Идет по знакомым коридорам, не тратя тебя на ностальгическое сожаление. Суки здесь всё провоняли собой. Место больше не волшебно. Это давно не царство истины. Здесь не торжествует справедливость. Здесь не чтят закон. Лекса умерла вместе с Петром.

Жалеть здесь нечего.

И хранить тут нечего.

— Сложности есть, я не отрицаю, но мы не думаем…

В переговорную, в которой когда-то сам вот так сидел за длинным овальным столом на планерках, Данила заходит без стука.

Его тут, очевидно, не ждали. А он «рад» видеть каждого.

У доски с какой-то ебучей презентацией, держа указку в руках, стоит Игнат. Внешность — копия отца. Нутро — ржавчина и гниль.

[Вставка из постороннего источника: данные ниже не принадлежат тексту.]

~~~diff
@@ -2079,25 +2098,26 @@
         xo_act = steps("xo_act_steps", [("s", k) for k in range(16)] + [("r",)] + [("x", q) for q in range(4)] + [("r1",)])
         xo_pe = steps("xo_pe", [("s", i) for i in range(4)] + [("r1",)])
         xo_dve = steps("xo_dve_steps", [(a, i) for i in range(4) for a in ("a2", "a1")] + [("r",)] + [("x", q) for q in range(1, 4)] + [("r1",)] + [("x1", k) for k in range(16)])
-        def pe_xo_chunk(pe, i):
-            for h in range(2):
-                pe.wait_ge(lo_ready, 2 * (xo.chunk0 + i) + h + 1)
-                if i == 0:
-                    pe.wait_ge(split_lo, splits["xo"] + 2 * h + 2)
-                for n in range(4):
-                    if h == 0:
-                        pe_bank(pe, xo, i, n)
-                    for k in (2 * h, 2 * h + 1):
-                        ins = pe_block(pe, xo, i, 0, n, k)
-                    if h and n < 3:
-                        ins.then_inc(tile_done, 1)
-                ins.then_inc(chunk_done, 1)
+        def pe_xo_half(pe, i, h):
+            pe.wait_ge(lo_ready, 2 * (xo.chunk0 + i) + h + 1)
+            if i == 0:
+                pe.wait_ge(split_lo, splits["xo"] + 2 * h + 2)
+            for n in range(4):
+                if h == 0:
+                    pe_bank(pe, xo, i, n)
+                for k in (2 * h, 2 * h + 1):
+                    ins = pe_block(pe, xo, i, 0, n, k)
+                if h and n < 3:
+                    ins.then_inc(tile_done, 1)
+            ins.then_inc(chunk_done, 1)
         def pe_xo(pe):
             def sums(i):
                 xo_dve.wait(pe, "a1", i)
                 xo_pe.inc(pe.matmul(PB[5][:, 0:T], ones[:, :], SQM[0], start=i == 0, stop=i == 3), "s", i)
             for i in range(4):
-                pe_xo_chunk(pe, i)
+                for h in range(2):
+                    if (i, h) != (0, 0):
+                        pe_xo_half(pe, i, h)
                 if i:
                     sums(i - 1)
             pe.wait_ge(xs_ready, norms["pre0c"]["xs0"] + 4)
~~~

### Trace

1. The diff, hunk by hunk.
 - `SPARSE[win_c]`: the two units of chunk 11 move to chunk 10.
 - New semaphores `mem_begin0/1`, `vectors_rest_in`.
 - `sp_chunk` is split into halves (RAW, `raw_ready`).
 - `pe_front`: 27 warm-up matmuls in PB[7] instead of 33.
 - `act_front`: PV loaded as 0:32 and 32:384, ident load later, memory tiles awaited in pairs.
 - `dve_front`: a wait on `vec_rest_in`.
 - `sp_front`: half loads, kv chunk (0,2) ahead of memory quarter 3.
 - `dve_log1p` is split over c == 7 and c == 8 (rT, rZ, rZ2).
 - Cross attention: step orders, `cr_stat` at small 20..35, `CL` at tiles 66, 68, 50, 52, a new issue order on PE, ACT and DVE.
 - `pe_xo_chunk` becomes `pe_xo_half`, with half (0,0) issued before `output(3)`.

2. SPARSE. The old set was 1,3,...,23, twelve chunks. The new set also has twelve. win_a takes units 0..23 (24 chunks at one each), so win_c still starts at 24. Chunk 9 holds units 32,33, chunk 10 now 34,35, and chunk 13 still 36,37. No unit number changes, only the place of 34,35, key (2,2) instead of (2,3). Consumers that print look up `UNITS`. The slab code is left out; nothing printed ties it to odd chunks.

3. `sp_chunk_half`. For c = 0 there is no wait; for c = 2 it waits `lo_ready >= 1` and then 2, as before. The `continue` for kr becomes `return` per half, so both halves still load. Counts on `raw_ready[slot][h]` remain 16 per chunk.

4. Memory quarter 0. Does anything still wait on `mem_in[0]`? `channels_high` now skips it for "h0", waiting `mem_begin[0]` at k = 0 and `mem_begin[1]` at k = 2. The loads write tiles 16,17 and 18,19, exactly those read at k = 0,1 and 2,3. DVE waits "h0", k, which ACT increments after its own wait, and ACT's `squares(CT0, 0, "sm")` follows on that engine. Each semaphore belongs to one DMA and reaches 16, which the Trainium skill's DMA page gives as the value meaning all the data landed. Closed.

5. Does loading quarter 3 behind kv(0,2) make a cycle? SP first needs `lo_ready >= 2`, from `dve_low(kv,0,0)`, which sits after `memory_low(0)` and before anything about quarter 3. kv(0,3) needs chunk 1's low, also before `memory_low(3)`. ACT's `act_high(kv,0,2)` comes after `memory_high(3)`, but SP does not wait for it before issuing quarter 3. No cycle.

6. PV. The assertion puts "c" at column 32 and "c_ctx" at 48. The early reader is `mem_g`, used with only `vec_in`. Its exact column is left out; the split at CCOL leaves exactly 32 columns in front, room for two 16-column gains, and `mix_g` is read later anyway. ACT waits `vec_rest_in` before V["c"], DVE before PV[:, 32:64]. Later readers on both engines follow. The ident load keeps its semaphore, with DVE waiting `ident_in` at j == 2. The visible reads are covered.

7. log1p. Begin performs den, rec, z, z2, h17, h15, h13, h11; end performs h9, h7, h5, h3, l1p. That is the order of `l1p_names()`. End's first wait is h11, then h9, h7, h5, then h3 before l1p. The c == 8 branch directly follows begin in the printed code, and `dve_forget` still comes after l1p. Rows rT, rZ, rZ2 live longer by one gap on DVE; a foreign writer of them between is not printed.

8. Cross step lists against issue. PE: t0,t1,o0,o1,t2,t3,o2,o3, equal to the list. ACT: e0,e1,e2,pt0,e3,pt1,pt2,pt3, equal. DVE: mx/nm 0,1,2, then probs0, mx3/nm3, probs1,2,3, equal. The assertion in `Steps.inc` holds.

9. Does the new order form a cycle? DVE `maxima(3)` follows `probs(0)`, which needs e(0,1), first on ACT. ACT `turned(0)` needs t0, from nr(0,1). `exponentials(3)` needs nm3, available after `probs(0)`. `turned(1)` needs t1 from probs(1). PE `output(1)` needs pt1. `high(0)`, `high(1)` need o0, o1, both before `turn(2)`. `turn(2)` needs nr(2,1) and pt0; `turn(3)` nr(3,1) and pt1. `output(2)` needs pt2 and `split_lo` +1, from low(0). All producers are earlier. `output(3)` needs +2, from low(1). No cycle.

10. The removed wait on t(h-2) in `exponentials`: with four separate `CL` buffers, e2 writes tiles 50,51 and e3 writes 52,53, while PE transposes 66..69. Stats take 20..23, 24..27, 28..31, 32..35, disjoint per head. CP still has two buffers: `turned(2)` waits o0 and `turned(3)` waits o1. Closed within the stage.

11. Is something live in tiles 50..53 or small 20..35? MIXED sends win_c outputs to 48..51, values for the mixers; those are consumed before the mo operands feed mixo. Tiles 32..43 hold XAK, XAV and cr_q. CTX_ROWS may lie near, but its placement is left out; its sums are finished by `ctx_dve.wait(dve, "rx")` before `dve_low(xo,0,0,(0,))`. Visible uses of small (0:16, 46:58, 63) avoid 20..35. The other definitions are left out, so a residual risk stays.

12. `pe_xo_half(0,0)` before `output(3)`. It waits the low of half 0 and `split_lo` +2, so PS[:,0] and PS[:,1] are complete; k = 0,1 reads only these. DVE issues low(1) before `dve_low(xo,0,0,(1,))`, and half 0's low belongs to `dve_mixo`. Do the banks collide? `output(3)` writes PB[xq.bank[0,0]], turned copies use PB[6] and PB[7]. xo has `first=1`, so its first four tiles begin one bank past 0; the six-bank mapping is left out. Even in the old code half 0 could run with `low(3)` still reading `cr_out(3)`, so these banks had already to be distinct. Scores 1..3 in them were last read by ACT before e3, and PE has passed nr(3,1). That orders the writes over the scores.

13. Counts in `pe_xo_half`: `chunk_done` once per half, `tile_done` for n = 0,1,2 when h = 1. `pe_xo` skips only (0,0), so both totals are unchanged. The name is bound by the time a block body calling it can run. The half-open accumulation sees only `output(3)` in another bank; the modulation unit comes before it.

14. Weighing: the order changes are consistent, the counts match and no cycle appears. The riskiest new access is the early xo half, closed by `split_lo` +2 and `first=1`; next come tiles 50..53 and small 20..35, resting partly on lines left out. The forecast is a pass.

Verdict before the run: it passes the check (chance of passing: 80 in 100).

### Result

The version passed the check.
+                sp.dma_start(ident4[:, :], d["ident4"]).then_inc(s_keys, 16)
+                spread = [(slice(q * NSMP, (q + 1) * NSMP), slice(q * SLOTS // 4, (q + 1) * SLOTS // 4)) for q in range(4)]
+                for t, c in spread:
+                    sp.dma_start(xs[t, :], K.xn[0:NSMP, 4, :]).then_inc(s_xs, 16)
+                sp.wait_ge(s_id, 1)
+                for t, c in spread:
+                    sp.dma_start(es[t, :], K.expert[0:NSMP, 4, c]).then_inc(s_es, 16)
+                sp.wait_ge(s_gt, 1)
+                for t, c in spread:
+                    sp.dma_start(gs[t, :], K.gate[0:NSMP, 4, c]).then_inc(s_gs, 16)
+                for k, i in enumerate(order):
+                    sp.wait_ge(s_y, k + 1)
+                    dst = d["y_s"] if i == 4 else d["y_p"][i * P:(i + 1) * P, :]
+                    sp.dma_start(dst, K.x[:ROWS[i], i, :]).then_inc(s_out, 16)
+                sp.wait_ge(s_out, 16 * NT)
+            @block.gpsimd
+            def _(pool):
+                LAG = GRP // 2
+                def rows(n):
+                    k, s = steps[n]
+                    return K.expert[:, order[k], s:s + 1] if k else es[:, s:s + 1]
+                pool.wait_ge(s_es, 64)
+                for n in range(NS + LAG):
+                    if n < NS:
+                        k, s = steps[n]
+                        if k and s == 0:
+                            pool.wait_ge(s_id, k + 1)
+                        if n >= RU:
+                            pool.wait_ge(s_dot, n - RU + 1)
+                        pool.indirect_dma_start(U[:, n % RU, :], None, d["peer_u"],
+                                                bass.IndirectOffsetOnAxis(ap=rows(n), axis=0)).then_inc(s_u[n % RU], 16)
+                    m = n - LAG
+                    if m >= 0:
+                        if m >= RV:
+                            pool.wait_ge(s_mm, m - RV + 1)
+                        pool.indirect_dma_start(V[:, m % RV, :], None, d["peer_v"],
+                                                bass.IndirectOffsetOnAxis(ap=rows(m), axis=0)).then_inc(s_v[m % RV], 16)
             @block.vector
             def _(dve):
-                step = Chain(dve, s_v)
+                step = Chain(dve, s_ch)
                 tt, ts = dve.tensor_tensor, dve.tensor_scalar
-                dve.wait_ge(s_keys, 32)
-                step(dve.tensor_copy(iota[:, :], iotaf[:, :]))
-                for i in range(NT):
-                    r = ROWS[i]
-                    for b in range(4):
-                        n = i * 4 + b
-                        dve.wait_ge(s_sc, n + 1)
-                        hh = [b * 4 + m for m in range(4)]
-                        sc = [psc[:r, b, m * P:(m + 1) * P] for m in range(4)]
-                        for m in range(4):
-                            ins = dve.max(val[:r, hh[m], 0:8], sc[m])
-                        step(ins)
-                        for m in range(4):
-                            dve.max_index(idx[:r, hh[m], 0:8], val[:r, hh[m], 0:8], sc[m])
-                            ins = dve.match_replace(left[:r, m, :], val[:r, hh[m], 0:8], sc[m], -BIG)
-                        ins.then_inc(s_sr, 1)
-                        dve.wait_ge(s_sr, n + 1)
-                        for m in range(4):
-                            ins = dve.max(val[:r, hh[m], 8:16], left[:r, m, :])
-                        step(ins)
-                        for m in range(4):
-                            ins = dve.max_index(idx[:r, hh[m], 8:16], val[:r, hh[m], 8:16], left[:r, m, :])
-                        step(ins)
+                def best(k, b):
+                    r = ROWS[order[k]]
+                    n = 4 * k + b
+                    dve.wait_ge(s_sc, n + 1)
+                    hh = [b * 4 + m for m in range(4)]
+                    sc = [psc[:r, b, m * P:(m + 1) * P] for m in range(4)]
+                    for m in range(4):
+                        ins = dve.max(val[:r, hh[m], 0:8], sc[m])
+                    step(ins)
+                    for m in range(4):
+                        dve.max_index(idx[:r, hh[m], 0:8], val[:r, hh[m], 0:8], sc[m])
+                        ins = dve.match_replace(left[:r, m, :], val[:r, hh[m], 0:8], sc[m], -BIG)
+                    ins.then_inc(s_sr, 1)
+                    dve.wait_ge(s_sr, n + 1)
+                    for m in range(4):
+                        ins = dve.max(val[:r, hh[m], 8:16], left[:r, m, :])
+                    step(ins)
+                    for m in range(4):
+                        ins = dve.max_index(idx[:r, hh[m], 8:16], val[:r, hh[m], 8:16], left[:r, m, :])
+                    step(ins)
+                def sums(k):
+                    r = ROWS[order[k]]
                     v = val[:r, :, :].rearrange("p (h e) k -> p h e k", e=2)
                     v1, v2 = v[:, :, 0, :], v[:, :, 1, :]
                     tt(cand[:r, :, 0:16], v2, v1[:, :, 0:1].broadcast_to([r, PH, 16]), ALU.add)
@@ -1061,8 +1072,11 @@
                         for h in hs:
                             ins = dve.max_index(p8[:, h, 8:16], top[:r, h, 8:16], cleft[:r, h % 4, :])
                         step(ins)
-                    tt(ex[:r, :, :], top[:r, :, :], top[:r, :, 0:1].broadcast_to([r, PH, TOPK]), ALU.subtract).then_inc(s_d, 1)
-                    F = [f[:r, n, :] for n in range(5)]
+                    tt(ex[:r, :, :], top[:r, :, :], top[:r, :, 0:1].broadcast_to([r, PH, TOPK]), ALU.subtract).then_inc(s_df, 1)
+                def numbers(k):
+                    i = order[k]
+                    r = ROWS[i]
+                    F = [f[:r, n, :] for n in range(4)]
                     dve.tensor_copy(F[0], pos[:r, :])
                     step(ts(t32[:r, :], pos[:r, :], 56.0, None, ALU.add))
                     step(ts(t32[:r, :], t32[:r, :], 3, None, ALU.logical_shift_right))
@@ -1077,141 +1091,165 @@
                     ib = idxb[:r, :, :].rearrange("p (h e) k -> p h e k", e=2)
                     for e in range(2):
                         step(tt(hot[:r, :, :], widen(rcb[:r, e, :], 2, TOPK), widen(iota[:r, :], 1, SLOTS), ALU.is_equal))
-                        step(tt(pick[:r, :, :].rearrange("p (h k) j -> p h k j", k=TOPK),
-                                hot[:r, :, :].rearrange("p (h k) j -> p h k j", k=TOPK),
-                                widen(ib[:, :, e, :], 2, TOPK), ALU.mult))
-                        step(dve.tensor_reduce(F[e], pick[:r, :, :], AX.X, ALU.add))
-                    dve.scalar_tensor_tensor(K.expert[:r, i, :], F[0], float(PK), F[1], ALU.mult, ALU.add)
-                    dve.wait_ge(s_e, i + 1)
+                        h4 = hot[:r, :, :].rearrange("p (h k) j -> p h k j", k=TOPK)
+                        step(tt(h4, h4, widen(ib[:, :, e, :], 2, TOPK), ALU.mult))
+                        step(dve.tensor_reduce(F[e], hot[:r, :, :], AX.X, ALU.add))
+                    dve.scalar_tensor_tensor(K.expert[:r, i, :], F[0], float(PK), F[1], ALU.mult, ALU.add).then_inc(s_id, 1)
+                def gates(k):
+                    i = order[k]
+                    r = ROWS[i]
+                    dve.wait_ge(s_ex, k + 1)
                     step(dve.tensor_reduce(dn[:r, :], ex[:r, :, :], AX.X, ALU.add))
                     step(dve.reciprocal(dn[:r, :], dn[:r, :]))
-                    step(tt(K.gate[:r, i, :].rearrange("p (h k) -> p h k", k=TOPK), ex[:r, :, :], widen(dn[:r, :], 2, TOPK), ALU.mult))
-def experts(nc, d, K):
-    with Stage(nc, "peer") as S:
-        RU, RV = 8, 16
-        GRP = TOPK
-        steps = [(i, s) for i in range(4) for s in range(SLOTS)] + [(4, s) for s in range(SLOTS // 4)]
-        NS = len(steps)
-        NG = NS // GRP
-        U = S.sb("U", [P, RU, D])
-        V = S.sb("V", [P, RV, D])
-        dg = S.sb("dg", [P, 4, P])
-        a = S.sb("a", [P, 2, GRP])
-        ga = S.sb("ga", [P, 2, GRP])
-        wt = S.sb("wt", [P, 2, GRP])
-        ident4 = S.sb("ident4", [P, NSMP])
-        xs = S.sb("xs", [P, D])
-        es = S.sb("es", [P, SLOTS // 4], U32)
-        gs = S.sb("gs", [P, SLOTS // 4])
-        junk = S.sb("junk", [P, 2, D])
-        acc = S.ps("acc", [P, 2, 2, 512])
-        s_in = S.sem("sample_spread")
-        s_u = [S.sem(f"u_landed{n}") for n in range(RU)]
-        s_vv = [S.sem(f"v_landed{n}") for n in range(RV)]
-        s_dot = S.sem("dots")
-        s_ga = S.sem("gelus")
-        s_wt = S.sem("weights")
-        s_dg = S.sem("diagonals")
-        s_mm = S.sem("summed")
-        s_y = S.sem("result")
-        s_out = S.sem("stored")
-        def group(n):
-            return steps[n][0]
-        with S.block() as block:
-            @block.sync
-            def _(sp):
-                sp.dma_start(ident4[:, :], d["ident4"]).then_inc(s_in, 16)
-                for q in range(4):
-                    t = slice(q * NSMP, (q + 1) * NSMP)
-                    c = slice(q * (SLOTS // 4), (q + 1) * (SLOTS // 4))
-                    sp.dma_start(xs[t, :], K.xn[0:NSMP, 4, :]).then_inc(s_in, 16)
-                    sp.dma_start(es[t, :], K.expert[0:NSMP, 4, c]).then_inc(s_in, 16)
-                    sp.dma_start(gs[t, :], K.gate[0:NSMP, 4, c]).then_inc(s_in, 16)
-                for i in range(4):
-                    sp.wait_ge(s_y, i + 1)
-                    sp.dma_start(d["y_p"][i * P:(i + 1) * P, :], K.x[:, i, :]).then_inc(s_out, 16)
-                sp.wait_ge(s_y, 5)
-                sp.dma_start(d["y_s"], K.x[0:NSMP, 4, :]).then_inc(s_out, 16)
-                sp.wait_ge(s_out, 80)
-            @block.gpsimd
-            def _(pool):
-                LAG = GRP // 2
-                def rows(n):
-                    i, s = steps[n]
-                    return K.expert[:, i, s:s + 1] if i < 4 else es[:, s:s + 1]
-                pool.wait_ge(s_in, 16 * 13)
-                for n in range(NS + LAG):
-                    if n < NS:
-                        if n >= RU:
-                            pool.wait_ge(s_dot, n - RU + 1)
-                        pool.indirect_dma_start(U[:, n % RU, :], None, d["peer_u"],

Его слушают внимательно те, кто не брезгует каждый день подавать руку. Кто не побрезговал когда-то кинуть Лену с Сантой на деньги. Кто прогадал, сделав ставку на ушлепка.

Среди присутствующих — Макар. Среди присутствующих — Максим…

Единственный, кто на Данилу реагирует чем-то другим, кроме удивления.

На пухлых губах расцветает гадкая, сука, ухмылка…

Он откладывает карандаш, который держал в руках, откидывается на спинку стула…

Найдя взглядом его, дальше Данила уже не идет.

Ему посрать, кто будет свидетелем. Партнеры, инвесторы… Да в жопу…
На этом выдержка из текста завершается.